Ein Teil der elterlichen Sorge ist, dass Eltern in gewissen Grenzen dafür Sorge zu tragen haben, dass sich ihre minderjährigen Kinder nichts zuschulden kommen lassen. Was mit dieser Aufsichtspflicht passiert, wenn ein Elternteil mit dem Kind bei einem neuen Partner lebt, musste das Landgericht Frankfurt am Main (LG) kürzlich bewerten.

Ein 12-Jähriger lud sich mittels Filesharings illegal ein Computerspiel herunter. Sein Stiefvater, in dessen Haushalt der Junge wohnte, wurde daraufhin aufgefordert, eine Unterlassungserklärung abzugeben und Schadensersatz sowie Abmahnkosten zu zahlen. Da der Stiefvater die Zahlung verweigerte, wurde er verklagt.

Da kein Verwandtschaftsverhältnis zwischen dem Stiefkind und seinem Stiefvater besteht, existiert rein gesetzlich auch keine Aufsichtspflicht, die der Stiefvater verletzt haben könnte.

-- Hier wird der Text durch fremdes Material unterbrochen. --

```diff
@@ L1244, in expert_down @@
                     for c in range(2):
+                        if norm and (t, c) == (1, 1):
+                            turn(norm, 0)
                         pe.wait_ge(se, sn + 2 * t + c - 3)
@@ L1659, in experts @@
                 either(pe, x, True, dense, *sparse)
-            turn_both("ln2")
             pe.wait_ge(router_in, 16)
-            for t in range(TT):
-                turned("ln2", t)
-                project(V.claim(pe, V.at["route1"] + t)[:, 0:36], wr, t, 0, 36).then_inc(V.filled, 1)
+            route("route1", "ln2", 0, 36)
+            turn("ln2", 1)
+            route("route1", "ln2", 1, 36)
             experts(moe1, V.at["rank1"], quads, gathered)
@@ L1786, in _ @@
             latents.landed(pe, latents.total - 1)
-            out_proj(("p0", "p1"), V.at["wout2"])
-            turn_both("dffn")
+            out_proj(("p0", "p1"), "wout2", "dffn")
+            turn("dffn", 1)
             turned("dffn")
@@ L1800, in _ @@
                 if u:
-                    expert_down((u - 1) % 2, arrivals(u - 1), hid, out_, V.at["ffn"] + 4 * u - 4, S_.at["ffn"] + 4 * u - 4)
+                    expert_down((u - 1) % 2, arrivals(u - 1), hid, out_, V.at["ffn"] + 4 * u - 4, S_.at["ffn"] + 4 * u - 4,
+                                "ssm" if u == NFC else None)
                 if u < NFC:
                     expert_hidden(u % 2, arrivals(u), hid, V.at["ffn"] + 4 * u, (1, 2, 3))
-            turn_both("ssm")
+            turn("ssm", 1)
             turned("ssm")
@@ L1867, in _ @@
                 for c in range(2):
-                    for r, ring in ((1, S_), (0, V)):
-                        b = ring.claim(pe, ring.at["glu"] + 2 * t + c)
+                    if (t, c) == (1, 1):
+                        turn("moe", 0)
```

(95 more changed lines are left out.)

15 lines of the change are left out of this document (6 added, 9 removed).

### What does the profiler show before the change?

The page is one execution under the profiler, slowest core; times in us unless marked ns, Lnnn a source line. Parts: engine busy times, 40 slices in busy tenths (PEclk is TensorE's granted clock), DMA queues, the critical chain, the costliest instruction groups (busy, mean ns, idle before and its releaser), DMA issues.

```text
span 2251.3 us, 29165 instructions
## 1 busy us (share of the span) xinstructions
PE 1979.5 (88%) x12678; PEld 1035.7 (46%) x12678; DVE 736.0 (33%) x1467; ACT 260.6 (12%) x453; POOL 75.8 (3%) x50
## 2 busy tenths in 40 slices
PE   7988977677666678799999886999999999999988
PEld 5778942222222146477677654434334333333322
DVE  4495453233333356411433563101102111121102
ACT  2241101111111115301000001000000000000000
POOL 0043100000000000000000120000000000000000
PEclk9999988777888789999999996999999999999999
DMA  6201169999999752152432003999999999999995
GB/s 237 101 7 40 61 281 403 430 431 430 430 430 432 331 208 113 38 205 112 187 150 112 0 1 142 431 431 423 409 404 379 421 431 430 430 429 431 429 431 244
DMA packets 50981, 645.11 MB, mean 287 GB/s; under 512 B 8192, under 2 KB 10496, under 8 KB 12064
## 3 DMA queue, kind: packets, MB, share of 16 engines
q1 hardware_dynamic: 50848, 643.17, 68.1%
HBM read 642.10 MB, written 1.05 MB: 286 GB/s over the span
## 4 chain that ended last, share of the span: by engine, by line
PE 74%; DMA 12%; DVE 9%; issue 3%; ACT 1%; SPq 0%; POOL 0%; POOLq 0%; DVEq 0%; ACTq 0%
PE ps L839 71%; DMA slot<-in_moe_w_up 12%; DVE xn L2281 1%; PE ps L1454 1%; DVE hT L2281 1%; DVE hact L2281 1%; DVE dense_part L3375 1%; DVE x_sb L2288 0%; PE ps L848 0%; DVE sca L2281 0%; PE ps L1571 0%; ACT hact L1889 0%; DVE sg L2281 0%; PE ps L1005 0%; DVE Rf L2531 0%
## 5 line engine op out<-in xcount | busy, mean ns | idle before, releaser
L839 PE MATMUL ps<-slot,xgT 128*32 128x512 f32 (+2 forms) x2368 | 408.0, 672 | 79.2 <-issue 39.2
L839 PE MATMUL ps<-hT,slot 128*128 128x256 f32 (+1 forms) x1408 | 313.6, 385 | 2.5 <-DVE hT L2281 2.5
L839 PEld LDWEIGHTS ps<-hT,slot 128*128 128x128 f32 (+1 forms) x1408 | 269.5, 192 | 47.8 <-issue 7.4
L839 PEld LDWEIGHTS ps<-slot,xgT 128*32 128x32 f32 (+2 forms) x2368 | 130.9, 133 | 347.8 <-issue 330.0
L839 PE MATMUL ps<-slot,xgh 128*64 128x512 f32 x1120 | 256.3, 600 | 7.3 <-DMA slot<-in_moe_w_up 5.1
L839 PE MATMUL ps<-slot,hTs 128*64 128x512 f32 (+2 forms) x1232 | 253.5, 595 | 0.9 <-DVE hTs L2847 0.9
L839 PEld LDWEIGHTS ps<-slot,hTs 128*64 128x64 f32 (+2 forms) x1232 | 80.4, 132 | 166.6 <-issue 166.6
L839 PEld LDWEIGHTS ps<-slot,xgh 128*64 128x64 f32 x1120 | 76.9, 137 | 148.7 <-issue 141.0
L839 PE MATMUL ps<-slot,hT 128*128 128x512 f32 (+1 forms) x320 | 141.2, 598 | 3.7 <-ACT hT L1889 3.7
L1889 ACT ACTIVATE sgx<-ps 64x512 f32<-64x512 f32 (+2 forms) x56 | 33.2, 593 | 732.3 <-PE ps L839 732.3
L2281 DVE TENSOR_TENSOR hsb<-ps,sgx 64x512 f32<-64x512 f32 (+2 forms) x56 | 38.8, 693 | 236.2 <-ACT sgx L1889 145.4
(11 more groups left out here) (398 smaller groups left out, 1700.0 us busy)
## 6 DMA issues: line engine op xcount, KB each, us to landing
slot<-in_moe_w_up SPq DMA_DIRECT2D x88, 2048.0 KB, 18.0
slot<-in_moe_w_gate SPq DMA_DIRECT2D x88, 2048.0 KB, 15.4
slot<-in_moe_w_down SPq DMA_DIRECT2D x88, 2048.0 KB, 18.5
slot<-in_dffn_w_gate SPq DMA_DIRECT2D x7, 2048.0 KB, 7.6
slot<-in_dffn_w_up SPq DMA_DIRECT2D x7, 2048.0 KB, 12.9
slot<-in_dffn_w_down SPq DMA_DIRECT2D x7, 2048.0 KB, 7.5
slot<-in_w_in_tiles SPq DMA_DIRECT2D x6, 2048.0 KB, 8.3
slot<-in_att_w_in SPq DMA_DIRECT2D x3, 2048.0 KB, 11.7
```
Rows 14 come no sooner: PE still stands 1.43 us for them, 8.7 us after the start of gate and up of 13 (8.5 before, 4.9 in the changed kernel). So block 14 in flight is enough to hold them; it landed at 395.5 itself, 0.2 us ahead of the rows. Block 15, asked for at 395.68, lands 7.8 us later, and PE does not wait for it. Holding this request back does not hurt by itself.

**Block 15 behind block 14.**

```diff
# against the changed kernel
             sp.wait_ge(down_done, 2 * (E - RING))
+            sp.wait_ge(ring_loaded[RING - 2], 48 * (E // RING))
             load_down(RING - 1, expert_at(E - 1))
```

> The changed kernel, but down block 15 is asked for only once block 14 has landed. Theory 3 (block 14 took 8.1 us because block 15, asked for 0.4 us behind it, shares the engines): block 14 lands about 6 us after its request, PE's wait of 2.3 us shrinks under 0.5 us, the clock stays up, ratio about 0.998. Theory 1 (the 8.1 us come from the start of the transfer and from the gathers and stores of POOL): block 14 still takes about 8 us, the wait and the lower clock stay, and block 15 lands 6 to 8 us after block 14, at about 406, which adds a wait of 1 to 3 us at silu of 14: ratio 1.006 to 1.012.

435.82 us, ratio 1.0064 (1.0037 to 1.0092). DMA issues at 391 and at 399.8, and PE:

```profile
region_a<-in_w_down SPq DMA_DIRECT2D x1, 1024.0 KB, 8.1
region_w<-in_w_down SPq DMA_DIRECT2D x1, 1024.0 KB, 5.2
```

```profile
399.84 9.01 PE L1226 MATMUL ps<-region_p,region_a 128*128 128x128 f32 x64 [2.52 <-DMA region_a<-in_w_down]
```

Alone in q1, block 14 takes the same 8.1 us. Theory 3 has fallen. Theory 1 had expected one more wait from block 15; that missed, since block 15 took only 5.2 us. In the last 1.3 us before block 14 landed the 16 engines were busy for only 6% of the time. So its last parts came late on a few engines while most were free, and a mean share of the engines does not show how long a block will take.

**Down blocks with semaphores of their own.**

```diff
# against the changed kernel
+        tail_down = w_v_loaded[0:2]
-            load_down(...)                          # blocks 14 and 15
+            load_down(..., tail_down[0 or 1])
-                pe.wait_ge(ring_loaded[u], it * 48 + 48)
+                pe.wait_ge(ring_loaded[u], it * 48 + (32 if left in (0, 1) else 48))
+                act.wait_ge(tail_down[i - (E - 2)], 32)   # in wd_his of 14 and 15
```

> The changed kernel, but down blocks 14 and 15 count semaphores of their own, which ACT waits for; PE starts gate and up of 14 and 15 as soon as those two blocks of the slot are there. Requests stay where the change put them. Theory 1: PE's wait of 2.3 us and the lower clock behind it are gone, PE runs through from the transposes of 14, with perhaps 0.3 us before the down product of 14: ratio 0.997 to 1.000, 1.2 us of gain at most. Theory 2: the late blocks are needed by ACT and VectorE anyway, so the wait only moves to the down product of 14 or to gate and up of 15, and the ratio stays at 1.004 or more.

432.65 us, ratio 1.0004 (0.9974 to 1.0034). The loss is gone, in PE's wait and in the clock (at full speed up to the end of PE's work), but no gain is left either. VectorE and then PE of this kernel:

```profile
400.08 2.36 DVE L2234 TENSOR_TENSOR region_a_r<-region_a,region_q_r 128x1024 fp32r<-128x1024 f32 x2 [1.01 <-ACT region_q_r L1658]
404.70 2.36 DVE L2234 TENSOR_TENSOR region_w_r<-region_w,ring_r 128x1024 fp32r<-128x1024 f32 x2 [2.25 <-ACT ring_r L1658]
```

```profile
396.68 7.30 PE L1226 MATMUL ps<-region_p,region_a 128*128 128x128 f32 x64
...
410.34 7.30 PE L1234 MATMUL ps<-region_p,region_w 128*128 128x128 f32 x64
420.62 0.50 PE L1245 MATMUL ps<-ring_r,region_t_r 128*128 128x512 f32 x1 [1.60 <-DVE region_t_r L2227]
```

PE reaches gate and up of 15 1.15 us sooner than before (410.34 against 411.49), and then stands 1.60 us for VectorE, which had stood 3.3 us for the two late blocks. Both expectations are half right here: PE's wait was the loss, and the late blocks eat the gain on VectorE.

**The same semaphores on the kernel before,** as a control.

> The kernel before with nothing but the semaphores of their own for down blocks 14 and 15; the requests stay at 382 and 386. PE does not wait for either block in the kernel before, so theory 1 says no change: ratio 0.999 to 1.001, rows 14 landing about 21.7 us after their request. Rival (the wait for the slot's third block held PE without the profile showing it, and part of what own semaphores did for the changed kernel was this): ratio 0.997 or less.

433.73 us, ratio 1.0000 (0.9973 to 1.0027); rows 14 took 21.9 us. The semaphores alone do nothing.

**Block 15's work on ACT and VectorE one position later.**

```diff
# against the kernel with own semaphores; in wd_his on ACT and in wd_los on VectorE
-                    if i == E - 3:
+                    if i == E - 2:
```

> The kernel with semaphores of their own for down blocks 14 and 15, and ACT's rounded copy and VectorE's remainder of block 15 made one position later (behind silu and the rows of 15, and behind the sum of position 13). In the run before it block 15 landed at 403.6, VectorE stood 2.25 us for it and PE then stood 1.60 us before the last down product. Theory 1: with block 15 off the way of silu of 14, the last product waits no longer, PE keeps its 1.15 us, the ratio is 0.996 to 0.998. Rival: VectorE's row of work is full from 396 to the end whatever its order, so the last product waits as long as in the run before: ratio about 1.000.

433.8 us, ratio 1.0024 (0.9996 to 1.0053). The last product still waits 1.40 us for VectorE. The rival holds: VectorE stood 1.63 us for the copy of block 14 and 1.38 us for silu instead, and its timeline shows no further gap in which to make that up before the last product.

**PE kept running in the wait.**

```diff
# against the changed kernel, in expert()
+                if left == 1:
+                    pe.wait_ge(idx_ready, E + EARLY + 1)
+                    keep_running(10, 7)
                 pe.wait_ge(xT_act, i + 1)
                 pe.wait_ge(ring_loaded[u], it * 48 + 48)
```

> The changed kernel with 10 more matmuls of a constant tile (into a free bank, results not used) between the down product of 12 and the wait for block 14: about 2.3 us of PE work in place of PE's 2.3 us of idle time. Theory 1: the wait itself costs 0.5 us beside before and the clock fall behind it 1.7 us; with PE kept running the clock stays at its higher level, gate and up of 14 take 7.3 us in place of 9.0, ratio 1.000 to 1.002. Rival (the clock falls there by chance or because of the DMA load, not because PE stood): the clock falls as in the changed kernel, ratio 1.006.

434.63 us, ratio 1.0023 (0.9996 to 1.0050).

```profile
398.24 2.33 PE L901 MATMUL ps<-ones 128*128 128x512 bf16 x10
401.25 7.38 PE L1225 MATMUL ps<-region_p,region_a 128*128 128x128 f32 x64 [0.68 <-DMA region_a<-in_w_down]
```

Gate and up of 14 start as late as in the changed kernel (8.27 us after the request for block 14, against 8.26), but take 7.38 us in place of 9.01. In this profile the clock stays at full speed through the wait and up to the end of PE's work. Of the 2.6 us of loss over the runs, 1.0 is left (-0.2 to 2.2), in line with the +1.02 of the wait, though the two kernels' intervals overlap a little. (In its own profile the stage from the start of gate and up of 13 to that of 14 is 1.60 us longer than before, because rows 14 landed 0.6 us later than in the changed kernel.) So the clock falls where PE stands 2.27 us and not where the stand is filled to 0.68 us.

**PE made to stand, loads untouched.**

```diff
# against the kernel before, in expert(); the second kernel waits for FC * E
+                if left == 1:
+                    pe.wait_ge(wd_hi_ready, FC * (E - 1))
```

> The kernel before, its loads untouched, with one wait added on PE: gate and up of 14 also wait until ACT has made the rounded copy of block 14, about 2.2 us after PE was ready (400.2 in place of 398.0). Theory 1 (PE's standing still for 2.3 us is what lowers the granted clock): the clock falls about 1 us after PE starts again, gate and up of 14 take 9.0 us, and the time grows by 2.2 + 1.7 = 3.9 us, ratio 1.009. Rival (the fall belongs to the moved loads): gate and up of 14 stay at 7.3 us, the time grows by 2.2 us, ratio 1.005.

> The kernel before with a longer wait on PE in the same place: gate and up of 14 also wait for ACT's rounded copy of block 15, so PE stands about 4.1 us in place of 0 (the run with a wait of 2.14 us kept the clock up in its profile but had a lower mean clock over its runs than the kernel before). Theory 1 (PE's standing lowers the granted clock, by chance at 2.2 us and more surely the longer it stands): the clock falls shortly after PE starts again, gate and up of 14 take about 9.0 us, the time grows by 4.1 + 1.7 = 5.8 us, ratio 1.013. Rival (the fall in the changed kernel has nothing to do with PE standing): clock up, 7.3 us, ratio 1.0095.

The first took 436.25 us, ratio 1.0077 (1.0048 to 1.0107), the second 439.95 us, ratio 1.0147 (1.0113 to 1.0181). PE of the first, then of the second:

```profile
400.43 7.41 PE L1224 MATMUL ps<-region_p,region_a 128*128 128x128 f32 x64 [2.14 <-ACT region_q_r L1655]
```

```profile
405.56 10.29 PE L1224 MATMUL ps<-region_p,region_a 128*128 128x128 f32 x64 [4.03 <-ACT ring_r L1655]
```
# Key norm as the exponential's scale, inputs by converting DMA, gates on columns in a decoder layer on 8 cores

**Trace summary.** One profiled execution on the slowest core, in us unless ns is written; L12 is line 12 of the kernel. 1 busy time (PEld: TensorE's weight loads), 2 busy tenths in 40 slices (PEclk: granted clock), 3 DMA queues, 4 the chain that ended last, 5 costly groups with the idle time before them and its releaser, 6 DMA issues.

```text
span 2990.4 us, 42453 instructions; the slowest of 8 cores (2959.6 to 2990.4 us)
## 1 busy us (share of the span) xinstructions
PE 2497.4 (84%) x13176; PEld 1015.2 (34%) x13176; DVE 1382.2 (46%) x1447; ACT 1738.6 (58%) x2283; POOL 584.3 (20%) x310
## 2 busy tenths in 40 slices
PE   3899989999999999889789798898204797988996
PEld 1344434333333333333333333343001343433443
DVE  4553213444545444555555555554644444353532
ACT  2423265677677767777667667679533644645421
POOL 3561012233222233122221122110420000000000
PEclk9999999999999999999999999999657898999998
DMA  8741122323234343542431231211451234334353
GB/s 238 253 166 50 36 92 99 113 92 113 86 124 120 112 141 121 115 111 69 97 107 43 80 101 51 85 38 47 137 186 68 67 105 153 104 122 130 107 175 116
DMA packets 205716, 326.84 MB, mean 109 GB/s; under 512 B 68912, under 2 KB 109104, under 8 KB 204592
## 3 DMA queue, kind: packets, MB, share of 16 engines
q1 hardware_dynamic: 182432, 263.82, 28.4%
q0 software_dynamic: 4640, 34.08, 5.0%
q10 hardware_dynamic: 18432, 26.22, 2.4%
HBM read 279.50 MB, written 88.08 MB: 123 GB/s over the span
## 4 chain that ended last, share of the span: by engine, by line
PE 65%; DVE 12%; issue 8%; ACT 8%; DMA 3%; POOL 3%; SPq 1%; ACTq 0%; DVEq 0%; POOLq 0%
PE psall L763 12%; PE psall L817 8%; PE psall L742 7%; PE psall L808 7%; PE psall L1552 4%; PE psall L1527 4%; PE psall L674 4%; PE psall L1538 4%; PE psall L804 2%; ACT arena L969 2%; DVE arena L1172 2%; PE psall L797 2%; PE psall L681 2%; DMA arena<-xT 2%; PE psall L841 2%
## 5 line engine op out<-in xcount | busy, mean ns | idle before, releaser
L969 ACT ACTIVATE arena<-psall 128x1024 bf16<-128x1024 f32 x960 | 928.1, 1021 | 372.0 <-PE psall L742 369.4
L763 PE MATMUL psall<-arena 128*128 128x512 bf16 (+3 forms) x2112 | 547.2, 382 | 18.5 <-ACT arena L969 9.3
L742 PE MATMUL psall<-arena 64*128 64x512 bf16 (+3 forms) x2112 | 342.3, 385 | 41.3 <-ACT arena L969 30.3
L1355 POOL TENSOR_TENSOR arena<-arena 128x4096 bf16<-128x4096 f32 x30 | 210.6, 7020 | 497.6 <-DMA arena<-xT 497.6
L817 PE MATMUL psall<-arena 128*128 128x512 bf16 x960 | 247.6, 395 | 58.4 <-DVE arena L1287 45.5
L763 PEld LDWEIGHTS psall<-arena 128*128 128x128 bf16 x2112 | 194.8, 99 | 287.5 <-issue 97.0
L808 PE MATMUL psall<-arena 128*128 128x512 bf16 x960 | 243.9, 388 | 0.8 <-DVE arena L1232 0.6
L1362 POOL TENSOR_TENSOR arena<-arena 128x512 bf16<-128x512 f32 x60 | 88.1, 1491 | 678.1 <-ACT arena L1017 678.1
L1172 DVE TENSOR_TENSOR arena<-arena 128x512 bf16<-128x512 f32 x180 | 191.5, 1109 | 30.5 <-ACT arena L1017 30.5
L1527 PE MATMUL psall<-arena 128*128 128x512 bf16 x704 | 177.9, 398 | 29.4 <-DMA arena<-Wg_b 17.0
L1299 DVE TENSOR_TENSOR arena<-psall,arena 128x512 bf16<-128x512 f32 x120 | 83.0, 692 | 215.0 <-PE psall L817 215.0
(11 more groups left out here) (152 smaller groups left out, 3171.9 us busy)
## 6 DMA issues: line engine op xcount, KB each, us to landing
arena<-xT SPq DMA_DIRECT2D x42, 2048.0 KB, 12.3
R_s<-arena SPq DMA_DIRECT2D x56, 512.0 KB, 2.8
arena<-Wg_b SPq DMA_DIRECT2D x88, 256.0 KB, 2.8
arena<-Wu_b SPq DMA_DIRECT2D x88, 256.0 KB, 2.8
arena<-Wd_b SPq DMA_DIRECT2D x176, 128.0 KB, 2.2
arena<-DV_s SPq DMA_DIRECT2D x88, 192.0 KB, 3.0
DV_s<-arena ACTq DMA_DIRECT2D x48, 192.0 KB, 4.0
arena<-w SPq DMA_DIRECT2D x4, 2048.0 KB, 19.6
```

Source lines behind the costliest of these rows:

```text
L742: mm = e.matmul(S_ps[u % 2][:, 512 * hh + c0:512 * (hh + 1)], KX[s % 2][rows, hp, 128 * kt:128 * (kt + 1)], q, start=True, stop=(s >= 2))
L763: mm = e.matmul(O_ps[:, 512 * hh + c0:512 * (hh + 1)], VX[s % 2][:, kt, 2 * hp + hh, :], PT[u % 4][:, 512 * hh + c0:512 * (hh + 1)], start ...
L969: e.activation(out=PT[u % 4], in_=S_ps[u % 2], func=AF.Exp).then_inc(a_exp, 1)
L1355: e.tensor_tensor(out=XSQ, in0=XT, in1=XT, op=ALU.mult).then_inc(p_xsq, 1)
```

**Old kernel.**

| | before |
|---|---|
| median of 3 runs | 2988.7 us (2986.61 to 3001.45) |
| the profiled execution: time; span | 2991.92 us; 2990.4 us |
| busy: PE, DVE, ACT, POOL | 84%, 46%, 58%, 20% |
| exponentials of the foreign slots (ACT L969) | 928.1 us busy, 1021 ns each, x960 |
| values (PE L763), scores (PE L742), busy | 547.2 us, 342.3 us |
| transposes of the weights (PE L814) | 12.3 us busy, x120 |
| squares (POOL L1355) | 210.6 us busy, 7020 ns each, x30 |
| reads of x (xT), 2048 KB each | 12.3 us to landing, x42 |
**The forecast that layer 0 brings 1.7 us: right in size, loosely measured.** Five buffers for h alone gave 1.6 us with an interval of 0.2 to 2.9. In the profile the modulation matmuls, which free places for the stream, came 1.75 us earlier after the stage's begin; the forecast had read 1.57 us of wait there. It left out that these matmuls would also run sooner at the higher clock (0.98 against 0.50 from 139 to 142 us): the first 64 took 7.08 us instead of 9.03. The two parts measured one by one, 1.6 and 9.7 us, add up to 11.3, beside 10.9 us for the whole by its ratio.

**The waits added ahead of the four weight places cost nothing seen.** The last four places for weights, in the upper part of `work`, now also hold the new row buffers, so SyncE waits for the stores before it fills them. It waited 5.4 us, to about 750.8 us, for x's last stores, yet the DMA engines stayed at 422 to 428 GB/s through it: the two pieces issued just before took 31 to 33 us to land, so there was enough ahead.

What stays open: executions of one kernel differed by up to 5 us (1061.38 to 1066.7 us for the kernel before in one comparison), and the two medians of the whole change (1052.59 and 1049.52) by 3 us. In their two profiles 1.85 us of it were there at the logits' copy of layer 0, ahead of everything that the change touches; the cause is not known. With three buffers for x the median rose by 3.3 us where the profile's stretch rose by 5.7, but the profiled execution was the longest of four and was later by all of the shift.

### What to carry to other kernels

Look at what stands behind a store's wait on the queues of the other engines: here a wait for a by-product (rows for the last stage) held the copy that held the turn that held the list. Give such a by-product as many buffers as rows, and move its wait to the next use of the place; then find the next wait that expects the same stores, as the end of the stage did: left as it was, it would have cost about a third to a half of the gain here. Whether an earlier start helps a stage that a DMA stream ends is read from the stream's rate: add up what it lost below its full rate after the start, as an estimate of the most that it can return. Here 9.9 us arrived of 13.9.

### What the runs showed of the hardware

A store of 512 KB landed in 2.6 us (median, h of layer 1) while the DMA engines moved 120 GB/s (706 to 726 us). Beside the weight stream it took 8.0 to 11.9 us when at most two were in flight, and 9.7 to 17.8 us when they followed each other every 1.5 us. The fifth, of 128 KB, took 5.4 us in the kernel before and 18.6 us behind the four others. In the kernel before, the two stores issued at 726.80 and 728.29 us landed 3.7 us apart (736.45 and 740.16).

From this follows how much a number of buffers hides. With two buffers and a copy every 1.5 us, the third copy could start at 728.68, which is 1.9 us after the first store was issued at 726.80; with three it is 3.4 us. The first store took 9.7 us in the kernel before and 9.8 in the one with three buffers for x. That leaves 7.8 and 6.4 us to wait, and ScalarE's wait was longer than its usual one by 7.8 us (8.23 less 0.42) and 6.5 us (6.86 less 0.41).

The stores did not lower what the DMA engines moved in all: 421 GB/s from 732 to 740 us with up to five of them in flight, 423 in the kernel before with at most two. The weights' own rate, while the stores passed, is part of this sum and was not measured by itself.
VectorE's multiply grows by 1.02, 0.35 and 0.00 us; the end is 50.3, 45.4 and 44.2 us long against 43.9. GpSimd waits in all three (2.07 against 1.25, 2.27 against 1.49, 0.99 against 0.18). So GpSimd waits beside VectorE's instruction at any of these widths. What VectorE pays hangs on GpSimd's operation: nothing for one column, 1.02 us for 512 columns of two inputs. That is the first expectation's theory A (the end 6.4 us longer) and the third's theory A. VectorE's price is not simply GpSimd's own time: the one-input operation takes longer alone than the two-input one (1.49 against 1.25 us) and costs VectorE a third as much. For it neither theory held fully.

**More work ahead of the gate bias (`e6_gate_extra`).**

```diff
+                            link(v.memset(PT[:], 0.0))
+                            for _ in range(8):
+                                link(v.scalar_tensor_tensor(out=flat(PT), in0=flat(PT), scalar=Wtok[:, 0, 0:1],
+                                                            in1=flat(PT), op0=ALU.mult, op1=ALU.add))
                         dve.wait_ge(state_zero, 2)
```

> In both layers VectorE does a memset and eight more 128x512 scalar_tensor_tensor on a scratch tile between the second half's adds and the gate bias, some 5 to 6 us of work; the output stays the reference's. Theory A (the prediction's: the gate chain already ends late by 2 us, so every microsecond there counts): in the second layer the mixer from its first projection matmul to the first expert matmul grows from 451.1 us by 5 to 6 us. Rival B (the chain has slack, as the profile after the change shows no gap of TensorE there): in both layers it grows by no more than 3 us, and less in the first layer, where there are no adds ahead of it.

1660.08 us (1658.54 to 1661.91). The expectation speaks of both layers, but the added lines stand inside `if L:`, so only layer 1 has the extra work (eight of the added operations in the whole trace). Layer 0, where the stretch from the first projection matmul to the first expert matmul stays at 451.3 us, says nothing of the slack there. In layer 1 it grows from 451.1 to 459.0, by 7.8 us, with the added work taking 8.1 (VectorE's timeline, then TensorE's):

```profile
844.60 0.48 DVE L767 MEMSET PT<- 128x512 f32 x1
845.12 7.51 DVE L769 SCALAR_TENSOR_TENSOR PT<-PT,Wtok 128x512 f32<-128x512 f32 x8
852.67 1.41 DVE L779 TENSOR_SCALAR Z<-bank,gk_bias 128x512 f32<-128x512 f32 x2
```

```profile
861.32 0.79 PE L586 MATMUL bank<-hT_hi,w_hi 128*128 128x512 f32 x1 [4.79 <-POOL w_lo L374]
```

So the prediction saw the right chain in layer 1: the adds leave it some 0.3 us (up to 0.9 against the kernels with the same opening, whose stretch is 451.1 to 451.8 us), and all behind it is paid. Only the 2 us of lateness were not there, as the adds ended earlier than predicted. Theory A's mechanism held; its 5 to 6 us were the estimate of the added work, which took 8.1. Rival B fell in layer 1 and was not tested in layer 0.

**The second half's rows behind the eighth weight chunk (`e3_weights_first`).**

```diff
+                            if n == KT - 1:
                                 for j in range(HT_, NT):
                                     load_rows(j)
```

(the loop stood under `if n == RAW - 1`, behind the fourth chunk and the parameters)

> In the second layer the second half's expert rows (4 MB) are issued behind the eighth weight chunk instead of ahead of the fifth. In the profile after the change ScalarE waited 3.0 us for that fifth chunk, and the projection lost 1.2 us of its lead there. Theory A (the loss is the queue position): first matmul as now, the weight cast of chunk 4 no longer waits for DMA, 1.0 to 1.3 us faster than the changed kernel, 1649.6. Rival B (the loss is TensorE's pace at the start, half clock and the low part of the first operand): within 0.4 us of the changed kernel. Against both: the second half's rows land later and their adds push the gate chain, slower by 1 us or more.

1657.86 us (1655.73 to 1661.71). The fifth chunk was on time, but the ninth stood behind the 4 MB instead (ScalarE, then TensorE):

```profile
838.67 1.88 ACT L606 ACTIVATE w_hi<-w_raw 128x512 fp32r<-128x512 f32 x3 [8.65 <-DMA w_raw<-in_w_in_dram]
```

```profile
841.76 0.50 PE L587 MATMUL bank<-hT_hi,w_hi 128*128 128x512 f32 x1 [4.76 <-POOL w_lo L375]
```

Wohl aber hat der Stiefvater laut Ansicht des Gerichts stillschweigend und vertraglich die bestehende Aufsichtspflicht der Mutter für diese übernommen. Eine Ausnahme läge nur vor, wenn beide Partner vereinbart hätten, dass sämtliche Ge- und Verbote dem Kind gegenüber allein vom leiblichen Elternteil ausgesprochen werden. In einem solchen Fall läge keine vertragliche Aufsichtspflicht des Stiefelternteils vor. So etwas ist aber eher ungewöhnlich und lag vor allem im zur Entscheidung anstehenden Fall nicht vor.

Dennoch haftete der Stiefvater in diesem Fall nicht. Denn im Alter von zehn oder elf Jahren war dem Kind von der Mutter und dem Stiefvater erklärt worden, dass es nichts Illegales aus dem Internet runterladen dürfe. Mehr musste nicht geschehen. Dass das Kind dennoch dem Verbot zuwider handelte, führte zu keiner Haftung des Stiefvaters.

Hinweis: Patchworkfamilien werden demnach jedenfalls teilweise wie "normale" Familien behandelt. Wichtig ist es also, zu wissen, dass damit auch die normalen Pflichten seitens der Stiefeltern gelten und man sich nicht damit zurückziehen kann, gesetzlich nicht "normaler" Elternteil zu sein.


Quelle: LG Frankfurt am Main, Urt. v. 11.04.2019 - 2-03 S 2/18
zum Thema: Familienrecht

(aus: Ausgabe 08/2019)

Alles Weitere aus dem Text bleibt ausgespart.